But this does not prove being the reason why we, the "matured" people, have issues with the turn pop music has taken. Try going back to the 70s and listen to how music was done back then: You´d need to have an understanding of above basic musical theory to catch anybodys interest, and people would require an investment in educated arrangers and acoustic musicians to play your song. It was all so much more about song writing and knowing how to touch the listener with chords progressions and dynamics coming out of the music itself - not just from the absense of hard limiters.
Today it seems that the focus is mainly on touching people barely listening on a dance floor with the correctly tuned bassdrum, and a repeated catchy phrase which in the 70s would have been just 3 seconds of a song - now there´ll be 4 mins of that same phrase.
So there´s the reason for at least me to not listen to much of the current TOP 40 music.. it´s about more than just age.
You summed up a lot of things in one post. It's more than just age. I'm not the only twenty-something complaining.

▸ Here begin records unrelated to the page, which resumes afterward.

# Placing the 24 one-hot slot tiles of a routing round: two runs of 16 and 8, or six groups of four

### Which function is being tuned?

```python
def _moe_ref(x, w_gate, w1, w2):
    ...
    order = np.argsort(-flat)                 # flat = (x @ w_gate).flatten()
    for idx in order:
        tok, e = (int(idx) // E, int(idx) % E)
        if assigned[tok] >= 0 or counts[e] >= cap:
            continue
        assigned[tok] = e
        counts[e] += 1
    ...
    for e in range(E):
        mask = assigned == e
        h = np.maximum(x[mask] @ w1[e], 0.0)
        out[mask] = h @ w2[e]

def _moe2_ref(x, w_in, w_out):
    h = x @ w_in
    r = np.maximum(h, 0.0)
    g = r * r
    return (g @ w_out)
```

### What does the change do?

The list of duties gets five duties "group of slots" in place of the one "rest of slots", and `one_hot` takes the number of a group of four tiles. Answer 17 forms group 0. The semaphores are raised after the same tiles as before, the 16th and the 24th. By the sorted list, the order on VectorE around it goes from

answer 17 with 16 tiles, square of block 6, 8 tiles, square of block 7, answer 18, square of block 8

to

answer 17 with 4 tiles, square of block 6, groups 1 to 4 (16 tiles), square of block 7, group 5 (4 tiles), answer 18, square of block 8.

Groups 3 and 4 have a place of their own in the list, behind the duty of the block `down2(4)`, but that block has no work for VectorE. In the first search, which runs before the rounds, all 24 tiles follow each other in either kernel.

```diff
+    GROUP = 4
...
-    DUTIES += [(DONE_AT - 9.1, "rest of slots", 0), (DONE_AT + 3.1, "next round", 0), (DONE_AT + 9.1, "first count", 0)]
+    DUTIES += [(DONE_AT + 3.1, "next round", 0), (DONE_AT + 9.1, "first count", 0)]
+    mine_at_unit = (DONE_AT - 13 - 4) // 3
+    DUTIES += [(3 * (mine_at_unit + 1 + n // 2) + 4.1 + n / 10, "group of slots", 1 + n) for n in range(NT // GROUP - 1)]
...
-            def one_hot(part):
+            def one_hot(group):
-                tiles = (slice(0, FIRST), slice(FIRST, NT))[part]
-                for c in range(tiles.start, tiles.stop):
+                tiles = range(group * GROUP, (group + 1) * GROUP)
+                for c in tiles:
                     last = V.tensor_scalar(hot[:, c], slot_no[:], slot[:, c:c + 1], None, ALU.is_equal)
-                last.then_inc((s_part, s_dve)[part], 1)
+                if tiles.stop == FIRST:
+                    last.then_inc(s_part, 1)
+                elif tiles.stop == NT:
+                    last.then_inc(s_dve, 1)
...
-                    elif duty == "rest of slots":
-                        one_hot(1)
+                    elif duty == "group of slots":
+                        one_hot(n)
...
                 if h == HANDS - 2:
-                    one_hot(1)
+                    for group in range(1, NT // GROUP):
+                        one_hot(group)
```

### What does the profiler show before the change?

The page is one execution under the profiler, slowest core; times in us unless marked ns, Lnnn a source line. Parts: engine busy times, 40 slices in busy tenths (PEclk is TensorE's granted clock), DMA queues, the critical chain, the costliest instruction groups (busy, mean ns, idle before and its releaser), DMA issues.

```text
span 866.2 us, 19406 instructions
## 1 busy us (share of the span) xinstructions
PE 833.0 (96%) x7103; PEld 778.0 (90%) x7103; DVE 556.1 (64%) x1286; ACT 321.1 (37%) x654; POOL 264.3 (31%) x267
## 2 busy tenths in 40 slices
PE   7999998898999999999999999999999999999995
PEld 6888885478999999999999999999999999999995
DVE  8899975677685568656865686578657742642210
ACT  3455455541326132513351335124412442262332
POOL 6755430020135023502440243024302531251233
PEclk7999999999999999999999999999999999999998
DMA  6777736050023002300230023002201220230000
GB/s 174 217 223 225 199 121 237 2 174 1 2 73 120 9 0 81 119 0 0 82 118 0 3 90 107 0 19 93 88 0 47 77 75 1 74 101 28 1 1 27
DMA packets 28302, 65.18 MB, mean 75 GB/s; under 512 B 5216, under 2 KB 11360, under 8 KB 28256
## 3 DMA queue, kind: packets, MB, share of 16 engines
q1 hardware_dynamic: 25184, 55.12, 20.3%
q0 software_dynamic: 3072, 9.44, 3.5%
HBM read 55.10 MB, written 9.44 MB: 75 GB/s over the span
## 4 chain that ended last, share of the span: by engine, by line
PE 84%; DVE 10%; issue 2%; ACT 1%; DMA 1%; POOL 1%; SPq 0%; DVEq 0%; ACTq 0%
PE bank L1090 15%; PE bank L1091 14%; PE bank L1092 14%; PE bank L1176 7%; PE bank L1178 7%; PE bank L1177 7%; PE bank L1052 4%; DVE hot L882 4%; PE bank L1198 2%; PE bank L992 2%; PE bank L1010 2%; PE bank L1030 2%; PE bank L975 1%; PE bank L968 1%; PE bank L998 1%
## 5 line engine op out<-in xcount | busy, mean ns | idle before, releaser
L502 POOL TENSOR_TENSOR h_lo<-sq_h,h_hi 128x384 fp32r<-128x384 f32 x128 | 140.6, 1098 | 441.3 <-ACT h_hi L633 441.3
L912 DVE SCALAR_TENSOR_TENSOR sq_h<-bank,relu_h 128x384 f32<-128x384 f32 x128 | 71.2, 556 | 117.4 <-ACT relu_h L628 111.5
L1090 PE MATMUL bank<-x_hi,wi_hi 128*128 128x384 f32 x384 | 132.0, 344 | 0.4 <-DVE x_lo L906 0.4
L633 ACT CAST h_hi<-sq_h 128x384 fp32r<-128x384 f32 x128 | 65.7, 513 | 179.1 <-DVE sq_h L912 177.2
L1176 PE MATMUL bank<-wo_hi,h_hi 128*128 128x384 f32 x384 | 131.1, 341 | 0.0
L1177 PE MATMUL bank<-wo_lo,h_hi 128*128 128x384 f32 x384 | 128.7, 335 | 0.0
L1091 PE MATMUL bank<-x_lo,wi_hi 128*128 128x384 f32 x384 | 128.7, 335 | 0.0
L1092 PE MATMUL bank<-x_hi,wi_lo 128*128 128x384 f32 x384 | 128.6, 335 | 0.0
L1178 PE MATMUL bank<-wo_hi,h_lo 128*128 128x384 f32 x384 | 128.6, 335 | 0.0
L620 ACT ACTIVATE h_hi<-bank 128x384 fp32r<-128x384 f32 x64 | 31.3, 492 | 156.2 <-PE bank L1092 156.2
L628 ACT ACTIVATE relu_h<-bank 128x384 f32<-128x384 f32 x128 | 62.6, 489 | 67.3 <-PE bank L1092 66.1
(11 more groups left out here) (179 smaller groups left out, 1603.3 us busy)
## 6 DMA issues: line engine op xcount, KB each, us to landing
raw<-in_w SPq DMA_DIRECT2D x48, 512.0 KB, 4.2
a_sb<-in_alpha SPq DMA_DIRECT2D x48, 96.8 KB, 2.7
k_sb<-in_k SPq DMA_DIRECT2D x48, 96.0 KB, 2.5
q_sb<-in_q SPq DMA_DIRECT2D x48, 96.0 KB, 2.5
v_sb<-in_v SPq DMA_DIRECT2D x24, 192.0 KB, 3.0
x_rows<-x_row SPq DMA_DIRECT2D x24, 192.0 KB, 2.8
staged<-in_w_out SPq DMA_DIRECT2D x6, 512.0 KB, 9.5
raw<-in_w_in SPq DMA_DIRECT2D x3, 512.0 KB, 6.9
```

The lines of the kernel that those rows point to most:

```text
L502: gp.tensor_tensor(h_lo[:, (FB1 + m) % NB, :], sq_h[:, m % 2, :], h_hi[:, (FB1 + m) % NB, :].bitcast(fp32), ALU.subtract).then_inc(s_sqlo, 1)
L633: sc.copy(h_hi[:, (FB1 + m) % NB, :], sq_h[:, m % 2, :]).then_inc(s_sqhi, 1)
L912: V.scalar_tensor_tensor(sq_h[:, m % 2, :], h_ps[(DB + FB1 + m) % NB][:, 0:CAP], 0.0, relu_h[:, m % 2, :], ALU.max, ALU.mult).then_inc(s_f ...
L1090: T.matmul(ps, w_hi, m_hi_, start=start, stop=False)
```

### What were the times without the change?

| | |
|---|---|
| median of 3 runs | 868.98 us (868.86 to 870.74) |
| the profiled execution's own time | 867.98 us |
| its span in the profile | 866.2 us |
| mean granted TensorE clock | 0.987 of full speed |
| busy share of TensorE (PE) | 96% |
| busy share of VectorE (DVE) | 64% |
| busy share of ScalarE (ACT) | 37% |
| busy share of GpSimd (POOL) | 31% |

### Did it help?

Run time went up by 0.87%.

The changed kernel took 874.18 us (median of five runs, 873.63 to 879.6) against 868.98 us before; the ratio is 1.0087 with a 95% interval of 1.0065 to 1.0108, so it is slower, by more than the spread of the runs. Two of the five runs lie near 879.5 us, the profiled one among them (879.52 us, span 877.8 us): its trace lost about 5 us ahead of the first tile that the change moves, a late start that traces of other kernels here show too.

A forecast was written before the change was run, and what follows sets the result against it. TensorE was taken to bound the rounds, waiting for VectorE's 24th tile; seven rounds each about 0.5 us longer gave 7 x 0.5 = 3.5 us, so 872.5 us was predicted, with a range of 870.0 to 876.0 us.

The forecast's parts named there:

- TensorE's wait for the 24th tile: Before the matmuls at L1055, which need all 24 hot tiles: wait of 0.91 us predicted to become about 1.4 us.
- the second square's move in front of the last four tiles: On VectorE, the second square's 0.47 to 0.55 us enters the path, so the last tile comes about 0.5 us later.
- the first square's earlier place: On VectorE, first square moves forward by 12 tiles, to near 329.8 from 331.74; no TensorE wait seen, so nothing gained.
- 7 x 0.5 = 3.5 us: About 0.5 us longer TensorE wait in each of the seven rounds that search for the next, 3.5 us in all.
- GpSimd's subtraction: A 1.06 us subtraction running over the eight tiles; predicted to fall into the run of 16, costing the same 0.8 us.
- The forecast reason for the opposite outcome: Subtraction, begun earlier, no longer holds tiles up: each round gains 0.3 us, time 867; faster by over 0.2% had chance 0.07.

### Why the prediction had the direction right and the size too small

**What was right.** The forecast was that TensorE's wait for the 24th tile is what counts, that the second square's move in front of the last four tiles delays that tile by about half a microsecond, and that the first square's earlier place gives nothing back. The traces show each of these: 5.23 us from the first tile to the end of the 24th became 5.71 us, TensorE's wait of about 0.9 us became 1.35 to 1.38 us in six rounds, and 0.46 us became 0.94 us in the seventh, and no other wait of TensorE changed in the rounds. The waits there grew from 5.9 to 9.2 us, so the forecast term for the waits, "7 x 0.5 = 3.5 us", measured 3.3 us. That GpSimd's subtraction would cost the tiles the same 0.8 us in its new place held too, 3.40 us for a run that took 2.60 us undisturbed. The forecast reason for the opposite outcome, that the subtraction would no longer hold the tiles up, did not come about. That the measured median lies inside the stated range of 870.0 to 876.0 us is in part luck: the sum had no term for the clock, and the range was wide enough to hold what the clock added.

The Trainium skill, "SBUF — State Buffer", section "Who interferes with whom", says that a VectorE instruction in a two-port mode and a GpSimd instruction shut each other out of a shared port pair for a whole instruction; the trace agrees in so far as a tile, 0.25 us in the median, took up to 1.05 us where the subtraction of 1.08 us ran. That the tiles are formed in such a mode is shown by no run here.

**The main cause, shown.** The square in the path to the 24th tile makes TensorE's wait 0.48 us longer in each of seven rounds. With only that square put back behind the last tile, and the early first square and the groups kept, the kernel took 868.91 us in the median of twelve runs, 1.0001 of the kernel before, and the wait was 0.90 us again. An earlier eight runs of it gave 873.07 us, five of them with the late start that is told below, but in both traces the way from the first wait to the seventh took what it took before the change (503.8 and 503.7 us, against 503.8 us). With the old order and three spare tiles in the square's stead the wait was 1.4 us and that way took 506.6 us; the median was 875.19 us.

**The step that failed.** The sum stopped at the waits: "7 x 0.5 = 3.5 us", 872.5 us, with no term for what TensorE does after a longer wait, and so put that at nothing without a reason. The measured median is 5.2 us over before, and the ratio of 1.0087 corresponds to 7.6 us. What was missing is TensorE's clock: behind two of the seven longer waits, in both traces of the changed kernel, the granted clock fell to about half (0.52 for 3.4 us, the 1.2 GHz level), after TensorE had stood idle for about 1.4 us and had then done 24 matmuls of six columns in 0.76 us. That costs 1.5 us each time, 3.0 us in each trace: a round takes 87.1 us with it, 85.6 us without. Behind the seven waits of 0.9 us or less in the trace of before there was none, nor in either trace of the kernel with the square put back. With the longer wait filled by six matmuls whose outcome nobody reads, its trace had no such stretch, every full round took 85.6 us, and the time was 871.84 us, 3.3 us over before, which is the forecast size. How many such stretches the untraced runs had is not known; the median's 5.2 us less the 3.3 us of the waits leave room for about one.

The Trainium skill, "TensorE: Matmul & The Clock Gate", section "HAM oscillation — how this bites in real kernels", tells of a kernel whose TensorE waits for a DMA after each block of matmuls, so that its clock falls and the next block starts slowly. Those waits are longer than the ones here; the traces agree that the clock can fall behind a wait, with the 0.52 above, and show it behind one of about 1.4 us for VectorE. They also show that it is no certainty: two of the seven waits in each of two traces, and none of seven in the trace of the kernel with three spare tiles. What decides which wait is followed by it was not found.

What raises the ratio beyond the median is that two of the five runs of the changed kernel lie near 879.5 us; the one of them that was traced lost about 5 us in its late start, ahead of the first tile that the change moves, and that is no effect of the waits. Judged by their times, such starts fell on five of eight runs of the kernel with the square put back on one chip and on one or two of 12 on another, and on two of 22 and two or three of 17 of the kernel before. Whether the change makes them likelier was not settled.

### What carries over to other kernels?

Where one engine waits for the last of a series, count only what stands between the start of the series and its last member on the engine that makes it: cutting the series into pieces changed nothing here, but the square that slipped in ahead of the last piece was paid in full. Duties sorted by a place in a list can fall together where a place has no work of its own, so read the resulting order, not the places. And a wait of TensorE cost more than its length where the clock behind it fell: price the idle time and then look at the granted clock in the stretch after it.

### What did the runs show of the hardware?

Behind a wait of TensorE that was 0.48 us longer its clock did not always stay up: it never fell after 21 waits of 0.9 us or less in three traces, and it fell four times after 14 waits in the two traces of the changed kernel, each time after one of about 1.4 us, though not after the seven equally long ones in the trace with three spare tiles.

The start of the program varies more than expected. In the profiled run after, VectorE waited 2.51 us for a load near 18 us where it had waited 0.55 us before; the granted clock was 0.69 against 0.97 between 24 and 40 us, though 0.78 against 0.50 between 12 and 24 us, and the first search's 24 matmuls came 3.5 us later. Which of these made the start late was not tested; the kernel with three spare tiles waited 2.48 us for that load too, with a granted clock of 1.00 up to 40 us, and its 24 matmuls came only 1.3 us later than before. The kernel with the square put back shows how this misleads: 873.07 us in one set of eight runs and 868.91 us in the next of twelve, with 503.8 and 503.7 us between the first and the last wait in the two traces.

This is my thinking, but I think, maybe the last few years trend has been, (as far as I know) for the first time in mainstream music, touching the limits of how far music can go before it can no longer function without the show, because of so many issues that arise, the poverty of musical foundation, filters, volume, copy+paste production, frequency range, repetition, lack of acid, lack of chord progression, dynamics, lack of acoustic instruments, lack of variety, danger of creating a wormhole, :roll: etc. Music is in the listener's ear, but if it's ceasing to be music? There's some kind of a limit, although subjective and transparent, maybe it was touched, but the direction is now toward something different.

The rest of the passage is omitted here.